§ **What you should do**
From the entries below, copy out all lines holding "fills".

§ **Data listing**
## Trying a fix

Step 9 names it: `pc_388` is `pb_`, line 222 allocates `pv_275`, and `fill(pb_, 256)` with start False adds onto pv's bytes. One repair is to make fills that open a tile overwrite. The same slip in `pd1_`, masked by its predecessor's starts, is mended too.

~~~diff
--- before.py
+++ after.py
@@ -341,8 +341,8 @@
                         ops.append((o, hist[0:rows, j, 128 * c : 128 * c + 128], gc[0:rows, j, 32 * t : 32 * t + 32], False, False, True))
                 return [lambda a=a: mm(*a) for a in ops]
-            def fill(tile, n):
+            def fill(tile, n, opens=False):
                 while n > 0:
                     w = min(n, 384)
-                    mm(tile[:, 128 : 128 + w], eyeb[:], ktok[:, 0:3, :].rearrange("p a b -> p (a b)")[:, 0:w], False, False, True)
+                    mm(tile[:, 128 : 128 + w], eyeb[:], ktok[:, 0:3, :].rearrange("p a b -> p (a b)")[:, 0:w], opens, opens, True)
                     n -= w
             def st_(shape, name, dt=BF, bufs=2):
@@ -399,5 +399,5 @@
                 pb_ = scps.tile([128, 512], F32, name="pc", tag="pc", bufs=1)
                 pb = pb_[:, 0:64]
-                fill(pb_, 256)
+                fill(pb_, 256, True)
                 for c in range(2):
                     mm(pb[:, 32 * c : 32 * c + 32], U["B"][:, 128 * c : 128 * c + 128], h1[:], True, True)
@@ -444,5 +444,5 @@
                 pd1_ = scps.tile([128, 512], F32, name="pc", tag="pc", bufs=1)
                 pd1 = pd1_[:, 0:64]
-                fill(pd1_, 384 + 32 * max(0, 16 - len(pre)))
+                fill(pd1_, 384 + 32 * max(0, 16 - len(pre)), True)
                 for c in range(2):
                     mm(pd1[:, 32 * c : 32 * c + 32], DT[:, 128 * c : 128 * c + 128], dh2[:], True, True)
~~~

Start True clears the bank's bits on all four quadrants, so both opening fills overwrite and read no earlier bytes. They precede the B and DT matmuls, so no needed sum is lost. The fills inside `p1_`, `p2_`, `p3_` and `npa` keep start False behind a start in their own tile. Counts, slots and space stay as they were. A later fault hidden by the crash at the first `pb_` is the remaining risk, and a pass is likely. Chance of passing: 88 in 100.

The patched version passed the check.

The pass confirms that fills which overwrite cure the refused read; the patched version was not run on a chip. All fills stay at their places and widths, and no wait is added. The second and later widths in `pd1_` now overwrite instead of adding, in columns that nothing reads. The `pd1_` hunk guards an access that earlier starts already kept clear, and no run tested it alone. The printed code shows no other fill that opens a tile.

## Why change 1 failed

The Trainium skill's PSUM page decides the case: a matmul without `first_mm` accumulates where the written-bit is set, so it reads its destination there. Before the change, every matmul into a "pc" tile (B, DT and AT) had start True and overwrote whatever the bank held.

§ **Solution to this exercise**
Step 9 names it: `pc_388` is `pb_`, line 222 allocates `pv_275`, and `fill(pb_, 256)` with start False adds onto pv's bytes. One repair is to make fills that open a tile overwrite. The same slip in `pd1_`, masked by its predecessor's starts, is mended too.
Start True clears the bank's bits on all four quadrants, so both opening fills overwrite and read no earlier bytes. They precede the B and DT matmuls, so no needed sum is lost. The fills inside `p1_`, `p2_`, `p3_` and `npa` keep start False behind a start in their own tile. Counts, slots and space stay as they were. A later fault hidden by the crash at the first `pb_` is the remaining risk, and a pass is likely. Chance of passing: 88 in 100.
The pass confirms that fills which overwrite cure the refused read; the patched version was not run on a chip. All fills stay at their places and widths, and no wait is added. The second and later widths in `pd1_` now overwrite instead of adding, in columns that nothing reads. The `pd1_` hunk guards an access that earlier starts already kept clear, and no run tested it alone. The printed code shows no other fill that opens a tile.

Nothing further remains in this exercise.